Work item: Set down a word-for-word copy of the data below, limited to the lines from the first through the line with "it was 0..4.".

Extracted entries:
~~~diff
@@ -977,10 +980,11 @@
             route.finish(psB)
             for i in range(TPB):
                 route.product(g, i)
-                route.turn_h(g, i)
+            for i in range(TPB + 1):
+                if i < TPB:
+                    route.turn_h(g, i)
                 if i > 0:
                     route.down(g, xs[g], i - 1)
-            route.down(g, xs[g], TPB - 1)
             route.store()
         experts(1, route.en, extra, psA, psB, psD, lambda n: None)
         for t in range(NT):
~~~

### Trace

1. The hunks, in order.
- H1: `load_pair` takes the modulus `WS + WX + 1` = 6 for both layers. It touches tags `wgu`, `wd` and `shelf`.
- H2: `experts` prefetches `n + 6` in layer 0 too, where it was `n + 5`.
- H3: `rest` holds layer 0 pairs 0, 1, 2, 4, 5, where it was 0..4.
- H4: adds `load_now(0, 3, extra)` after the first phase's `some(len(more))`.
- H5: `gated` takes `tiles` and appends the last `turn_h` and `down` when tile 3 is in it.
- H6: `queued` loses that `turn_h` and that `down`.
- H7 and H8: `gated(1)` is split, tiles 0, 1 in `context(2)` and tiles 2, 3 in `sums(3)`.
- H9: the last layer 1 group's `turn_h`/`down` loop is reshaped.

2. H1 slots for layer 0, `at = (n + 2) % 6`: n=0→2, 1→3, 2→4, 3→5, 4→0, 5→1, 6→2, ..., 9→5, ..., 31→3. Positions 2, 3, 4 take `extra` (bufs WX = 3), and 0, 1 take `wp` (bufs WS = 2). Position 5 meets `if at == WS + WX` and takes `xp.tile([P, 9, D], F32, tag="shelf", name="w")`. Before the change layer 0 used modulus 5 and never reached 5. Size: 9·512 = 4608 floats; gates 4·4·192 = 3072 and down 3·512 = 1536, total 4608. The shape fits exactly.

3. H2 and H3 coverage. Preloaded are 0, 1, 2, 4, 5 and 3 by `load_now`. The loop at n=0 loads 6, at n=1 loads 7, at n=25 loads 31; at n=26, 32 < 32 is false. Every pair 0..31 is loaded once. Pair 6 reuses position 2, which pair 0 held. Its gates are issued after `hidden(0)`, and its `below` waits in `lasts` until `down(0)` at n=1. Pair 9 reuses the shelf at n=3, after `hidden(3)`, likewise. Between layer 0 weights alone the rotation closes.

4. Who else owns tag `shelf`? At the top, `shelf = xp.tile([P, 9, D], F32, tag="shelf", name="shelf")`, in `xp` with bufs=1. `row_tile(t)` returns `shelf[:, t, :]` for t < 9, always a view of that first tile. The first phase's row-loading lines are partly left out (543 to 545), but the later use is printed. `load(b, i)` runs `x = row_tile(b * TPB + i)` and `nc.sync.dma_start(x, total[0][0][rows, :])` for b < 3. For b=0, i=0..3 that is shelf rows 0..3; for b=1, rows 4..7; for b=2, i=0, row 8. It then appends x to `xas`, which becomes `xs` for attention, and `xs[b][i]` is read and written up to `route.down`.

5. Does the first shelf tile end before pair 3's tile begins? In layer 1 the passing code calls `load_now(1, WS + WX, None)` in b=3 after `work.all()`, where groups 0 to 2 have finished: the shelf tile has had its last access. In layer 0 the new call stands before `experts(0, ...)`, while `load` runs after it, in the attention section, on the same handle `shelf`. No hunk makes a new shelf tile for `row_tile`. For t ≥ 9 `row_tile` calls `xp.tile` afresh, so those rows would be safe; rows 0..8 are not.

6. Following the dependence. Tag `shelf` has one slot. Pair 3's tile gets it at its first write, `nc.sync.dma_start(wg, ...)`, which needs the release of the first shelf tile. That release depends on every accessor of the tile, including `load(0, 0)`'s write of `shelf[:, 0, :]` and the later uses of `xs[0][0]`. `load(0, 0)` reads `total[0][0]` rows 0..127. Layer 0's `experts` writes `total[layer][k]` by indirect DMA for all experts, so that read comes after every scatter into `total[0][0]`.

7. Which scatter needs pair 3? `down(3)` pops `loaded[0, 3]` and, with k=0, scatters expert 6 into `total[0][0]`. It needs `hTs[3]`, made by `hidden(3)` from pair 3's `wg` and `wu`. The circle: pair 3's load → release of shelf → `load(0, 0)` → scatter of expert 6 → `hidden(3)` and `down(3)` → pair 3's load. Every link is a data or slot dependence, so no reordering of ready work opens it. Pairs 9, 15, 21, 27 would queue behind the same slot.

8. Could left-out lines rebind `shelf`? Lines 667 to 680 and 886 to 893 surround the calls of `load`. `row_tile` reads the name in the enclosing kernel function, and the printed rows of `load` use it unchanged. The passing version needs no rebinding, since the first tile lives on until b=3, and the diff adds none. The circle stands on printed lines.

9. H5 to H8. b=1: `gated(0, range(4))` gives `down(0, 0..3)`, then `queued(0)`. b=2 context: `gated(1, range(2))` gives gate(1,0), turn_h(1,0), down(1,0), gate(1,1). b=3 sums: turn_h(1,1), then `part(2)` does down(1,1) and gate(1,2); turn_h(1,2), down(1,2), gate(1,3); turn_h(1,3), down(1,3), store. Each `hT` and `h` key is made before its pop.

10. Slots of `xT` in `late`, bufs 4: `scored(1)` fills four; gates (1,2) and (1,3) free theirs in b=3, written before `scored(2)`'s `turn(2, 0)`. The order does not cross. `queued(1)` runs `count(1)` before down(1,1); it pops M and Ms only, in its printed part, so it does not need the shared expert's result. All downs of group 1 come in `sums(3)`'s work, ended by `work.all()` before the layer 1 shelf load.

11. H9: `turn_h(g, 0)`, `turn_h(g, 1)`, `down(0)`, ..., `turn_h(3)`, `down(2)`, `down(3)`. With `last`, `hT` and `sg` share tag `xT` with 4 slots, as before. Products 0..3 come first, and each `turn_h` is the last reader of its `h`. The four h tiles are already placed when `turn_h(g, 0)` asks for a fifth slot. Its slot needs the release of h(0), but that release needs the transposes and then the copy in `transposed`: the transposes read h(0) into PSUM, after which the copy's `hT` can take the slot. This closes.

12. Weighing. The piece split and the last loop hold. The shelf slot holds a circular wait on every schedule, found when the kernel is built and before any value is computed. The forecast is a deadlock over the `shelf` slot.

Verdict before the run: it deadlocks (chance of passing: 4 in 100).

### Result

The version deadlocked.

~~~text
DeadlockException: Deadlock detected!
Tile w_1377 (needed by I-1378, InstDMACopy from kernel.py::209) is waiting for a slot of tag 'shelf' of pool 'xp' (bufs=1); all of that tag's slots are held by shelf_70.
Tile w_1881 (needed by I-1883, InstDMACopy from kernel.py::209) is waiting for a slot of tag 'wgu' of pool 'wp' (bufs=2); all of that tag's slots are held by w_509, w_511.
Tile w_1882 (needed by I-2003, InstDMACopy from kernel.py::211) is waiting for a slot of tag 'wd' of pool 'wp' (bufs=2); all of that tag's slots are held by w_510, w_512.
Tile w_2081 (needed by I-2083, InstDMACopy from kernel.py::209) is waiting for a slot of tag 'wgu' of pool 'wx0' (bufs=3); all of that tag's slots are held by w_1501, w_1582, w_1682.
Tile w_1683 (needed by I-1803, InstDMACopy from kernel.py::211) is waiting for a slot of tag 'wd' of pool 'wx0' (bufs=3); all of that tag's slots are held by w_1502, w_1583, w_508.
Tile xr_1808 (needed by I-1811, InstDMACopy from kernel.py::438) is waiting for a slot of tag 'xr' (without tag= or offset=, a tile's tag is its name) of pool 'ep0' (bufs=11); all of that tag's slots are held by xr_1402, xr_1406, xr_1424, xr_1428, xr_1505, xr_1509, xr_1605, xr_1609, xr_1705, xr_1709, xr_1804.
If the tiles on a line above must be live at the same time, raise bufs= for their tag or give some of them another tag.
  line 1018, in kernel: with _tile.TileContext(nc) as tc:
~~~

The answer:
~~~diff
@@ -977,10 +980,11 @@
             route.finish(psB)
             for i in range(TPB):
                 route.product(g, i)
-                route.turn_h(g, i)
+            for i in range(TPB + 1):
+                if i < TPB:
+                    route.turn_h(g, i)
                 if i > 0:
                     route.down(g, xs[g], i - 1)
-            route.down(g, xs[g], TPB - 1)
             route.store()
         experts(1, route.en, extra, psA, psB, psD, lambda n: None)
         for t in range(NT):
~~~

### Trace

1. The hunks, in order.
- H1: `load_pair` takes the modulus `WS + WX + 1` = 6 for both layers. It touches tags `wgu`, `wd` and `shelf`.
- H2: `experts` prefetches `n + 6` in layer 0 too, where it was `n + 5`.
- H3: `rest` holds layer 0 pairs 0, 1, 2, 4, 5, where it was 0..4.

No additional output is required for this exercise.